2.2.4. Structure Characterization of Thickener
To observe the structural characteristics of thickener, it was necessary to separate the base oil and thickener in the grease. This process was divided into 8 steps:
- A small quantity of grease was poured into petroleum ether, thoroughly dissolved, and then the mixture was poured into a centrifuge tube.
- The centrifuge tube was placed in a centrifuge machine (JOANLAB MC-7K), centrifuged at a rotational speed of 7000 rpm for 30 min at room temperature, followed by 30 min of static settling.
- Step 2 was repeated three times.
- The upper clear liquid in the centrifuge tube was poured out, leaving behind the precipitate.
- Petroleum ether was added again to the centrifuge tube and allowed to settle for 30 min, ensuring thorough dissolution of the precipitate in petroleum ether.
- Steps 2–5 were repeated twice, and then Steps 2–4 were repeated once.
- The final precipitate was placed on a silicon wafer for drying.
- In a vacuum environment, an ion sputtering instrument (HITACHI E-1045) was used for gold sputtering treatment of the silicon wafer, with a sputtering time of 100 s and three sputtering cycles.

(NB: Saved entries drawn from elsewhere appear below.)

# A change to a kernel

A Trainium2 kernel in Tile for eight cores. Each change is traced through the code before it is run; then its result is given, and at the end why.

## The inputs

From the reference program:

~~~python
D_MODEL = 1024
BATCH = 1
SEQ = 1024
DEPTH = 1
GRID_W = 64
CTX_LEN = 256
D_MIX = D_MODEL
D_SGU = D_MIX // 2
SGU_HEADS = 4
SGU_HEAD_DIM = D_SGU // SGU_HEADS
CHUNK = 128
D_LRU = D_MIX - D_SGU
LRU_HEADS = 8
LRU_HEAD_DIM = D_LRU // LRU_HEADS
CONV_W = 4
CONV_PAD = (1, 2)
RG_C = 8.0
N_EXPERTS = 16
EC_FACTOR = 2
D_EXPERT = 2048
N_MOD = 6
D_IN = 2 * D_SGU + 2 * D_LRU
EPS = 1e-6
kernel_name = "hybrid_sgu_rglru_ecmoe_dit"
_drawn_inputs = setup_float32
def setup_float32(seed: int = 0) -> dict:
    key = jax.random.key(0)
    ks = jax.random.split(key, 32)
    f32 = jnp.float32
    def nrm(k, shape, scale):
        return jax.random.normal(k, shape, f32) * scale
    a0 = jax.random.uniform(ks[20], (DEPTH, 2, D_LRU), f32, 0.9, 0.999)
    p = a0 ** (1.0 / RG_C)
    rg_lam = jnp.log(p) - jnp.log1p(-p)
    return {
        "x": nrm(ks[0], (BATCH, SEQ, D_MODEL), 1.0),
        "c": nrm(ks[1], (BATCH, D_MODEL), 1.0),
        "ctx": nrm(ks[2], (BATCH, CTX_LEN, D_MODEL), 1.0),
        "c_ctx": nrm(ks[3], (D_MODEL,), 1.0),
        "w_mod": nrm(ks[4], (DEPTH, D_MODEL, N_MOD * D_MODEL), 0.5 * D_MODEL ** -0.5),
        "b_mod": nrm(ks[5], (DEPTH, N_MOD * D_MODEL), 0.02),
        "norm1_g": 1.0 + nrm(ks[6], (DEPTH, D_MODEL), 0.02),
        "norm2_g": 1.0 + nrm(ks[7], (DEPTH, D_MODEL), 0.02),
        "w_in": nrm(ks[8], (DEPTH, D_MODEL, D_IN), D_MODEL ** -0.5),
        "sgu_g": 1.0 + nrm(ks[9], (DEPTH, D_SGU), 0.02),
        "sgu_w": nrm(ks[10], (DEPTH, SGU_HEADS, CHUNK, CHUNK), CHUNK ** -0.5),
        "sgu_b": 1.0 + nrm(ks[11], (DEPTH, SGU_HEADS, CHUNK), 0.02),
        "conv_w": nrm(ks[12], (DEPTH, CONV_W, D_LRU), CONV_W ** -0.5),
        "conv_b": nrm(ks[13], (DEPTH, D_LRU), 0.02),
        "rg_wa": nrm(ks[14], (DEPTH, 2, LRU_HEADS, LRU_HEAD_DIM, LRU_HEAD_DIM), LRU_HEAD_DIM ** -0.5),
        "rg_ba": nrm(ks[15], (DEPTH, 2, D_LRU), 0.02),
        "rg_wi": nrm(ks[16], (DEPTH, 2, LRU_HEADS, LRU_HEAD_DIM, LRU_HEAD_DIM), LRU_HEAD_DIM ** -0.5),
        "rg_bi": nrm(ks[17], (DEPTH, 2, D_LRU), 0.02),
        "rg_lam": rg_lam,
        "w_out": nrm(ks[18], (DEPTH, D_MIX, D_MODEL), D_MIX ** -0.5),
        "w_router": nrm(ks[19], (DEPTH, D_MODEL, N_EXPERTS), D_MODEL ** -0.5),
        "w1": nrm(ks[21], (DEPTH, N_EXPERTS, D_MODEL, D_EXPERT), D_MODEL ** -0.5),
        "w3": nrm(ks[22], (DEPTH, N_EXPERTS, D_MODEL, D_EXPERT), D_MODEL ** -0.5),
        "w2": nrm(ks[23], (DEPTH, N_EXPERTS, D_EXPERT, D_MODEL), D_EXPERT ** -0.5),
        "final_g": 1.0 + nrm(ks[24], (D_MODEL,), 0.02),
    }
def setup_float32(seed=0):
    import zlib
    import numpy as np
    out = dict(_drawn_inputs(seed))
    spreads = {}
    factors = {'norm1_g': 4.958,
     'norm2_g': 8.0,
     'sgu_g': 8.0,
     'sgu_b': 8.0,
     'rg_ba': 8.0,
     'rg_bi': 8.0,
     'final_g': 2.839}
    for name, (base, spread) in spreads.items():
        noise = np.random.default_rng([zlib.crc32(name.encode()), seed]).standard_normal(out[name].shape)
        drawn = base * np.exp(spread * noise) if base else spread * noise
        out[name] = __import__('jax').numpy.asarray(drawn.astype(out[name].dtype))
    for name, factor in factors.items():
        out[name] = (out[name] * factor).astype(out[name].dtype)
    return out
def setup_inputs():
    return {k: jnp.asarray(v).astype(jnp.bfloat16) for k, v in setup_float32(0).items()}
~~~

Finally, the thickener’s structure was observed by scanning electron microscopy (SEM, Zeiss Ultra Plus, Jena, Germany).
2.3. Tribological Test
The friction pair samples comprised GCr15 steel blocks and Si3N4 steel balls. The main constituents of the GCr15 steel are detailed in Table 3, with geometric dimensions of 16 mm × 12 mm × 6 mm, and the Si3N4 steel balls had a diameter of 6.3 mm. The surfaces of the GCr15 steel were sequentially polished using 1200# and 2000# sandpaper on a metallographic polishing machine (MP-1B) with a rotational speed of 1000 rpm and a polishing duration of 30 min. The profile parameters of the sample surfaces were measured using a 3D optical profilometer (UP-3D, Rtec) at ten random locations on each sample to ensure that the surface roughness of all samples was less than 0.05 μm. Finally, all samples were subjected to ultrasonic cleaning in alcohol for 10 min.
To investigate the tribological properties of greases with different formulations on the GCr15 steel, the MFT-5000 friction tester test system was established, as shown in Figure 3. During the testing process, friction coefficients were recorded. GCr15 steel blocks and Si3N4 steel balls were securely affixed to fixtures. A uniform application of 3 mm of grease was made on the surface of the steel blocks. The testing method involved reciprocating friction, with the testing conditions detailed in Table 4. Real-time variations in frictional force and load were collected by a sensor on the MFT-5000 reciprocating friction testing machine (Rtec Instruments, SAN Jose, Silicon Valley, CA, USA), with a data sampling frequency of 100 values per second. Six thousand friction coefficients were collected per minute. The test results for the friction coefficients were calculated by averaging the data in 1 s intervals, and each test was repeated three times.
2.4. Friction Torque Test
Deep-groove ball bearings (6206 2RS1/C3) were selected for the study, supplied by SKF Limited, with an inner diameter of 30 mm, an outer diameter of 62 mm, and a width of 16 mm. A total of 11 sets of bearings were prepared. One set of bearings was kept without the addition of grease for the control group, while the remaining ten sets of bearings were each lubricated with 6 g of grease. The type of grease added in each set was determined according to the grease samples, as shown in Table 2.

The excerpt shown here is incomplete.